Milano. Presidio antifascista a piazza Fontana contro il corteo di Forza Nuova. “Xenofobia e fascismo non sono state ancora sconfitte”, dice l’Anpi

Milano. Presidio antifascista a piazza Fontana contro il corteo di Forza Nuova. “Xenofobia e fascismo non sono state ancora sconfitte”, dice l’Anpi

“Milano antifascista credo che sia una delle caratteristiche della nostra città e, oggi, stiamo ristabilendo un po’ di ordine rispetto alle tante cose che si sono dette, anche perché qualcuno pensa che non ci sia più la forza e la determinazione di ribadire da che parte sta Milano, e così non è. Ognuno prende le decisioni che reputa opportune e noi abbiamo preso la decisione di essere in questa piazza, questo pomeriggio”, ha detto il vicesindaco di Milano Anna Scavuzzo, al suo arrivo in piazza Fontana, indossando la fascia tricolore, dove l’Anpi e le forze democratiche e antifasciste meneghine hanno organizzato un presidio per protestare contro la manifestazione di Forza Nuova, anch’essa trasformata in presidio, all’Arco della pace. In piazza Fontana è scesa la sinistra milanese, dall’Anpi al Comitato Memoria antifascista, dai partiti al mondo dell’associazionismo, dai sindacati a diversi consiglieri e assessori comunali. “Non ho apprezzato moltissimo lo spazio che è stato dato al presidio” di Forza Nuova, continua Scavuzzo. “Questa è una piazza che a Milano dice molto e dà ai cittadini l’energia e la forza per ristabilire quella capacità di stare dalla parte che si ritiene quella milanese”, sottolinea, riferendosi a piazza Fontana, teatro della strage del 12 dicembre 1969, quando un bomba neofascista esplose alla Banca nazionale dell’Agricoltura.

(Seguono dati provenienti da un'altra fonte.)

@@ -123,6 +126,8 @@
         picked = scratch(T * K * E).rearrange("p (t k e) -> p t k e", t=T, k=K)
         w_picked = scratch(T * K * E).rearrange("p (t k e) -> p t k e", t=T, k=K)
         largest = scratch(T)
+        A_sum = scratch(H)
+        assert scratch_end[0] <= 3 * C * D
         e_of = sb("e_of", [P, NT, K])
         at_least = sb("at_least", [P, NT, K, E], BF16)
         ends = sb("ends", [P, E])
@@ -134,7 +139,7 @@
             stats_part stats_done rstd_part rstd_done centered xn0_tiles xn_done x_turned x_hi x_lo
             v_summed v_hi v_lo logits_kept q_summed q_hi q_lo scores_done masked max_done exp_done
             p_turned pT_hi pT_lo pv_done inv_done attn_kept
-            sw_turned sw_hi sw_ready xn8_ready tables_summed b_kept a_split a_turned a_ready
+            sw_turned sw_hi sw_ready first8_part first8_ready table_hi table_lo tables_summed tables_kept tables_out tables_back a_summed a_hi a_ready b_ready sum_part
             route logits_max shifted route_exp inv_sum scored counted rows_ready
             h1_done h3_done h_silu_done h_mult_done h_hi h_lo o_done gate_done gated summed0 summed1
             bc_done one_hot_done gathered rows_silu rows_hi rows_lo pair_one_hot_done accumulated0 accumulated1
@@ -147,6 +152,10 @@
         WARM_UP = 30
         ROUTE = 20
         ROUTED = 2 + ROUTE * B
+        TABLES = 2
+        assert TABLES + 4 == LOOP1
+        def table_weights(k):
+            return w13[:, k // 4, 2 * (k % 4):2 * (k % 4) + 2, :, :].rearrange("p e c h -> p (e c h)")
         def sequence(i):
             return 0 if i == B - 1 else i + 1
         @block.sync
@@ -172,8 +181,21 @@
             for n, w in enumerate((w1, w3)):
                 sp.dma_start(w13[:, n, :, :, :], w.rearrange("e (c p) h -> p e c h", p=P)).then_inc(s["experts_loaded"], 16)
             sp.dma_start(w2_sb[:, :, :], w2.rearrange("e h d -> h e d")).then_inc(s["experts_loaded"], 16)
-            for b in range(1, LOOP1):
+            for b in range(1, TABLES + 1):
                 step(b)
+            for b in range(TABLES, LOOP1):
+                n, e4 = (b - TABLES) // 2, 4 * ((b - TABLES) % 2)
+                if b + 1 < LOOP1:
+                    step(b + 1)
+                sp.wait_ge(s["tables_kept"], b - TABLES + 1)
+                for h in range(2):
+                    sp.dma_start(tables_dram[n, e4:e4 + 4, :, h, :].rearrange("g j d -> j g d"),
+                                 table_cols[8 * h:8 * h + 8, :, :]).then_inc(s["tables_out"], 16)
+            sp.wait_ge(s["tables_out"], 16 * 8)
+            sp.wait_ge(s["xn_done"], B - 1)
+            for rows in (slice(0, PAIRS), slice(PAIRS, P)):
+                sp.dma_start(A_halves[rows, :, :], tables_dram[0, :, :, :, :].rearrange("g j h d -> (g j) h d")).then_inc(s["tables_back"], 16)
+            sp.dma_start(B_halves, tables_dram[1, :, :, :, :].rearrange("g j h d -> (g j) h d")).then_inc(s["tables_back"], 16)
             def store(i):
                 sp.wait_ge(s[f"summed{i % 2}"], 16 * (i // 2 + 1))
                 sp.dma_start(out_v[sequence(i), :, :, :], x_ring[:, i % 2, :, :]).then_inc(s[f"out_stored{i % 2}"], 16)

“Io credo che qui, oggi, ci siano i milanesi. Sicuramente, oggi è un giorno nel quale ci ricordiamo quanto è importante continuare, non solo negli slogan: quando si dice ‘ora e sempre resistenza’ non è un modo di dire”, assicura. “Noi crediamo che, oggi, Milano debba dire, con forza, il proprio no a questo tipo di raduni, che negano la storia e le conquiste democratiche che hanno portato alla nostra Costituzione e alla nostra repubblica”, ha detto l’assessore milanese alla Mobilità e all’Ambiente Marco Granelli. “La preoccupazione c’è e il no deve essere fermo e culturale. Dobbiamo lavorare di più per innervare i valori democratici e farlo diventare patrimonio, soprattutto, delle generazioni più giovani. Dobbiamo lavorare di più nelle scuole, nelle relazioni, nella cultura, riportando la verità storica. Fare in modo che l’antifascismo torni a essere un principio forte”, spiega Granelli. “Questo è un momento doveroso per dire no a questo rigurgito e a qualsiasi richiamo nostalgico al fascismo e al nazismo e anche per dire di no a qualsiasi tentazione razzista. Manifestazioni come quella di Forza Nuova e altre formazioni di estrema destra penso siano da contrastare sul piano culturale e politico. Mi piacerebbe, anche, un Paese in cui si avesse più coraggio nel saperle proibire. Non ritengo una soluzione adeguata che vi sia uno dei luoghi più importanti della città con una manifestazione di gruppi di estrema destra, un’accozzaglia a cui è bene sbattere una porta in faccia”, gli fa eco l’assessore milanese alle Politiche sociali Pierfrancesco Majorino. “Ci vuole una reazione forte delle forze politiche democratiche e da parte delle autorità preposte alla difesa dell’ordine pubblico. C’è una deriva xenofoba e razzista che sta prendendo piede in Europa. In Italia il fascismo non è stato sconfitto culturalmente e politicamente”, è l’opinione del presidente dell’Anpi Milano Roberto Cenati.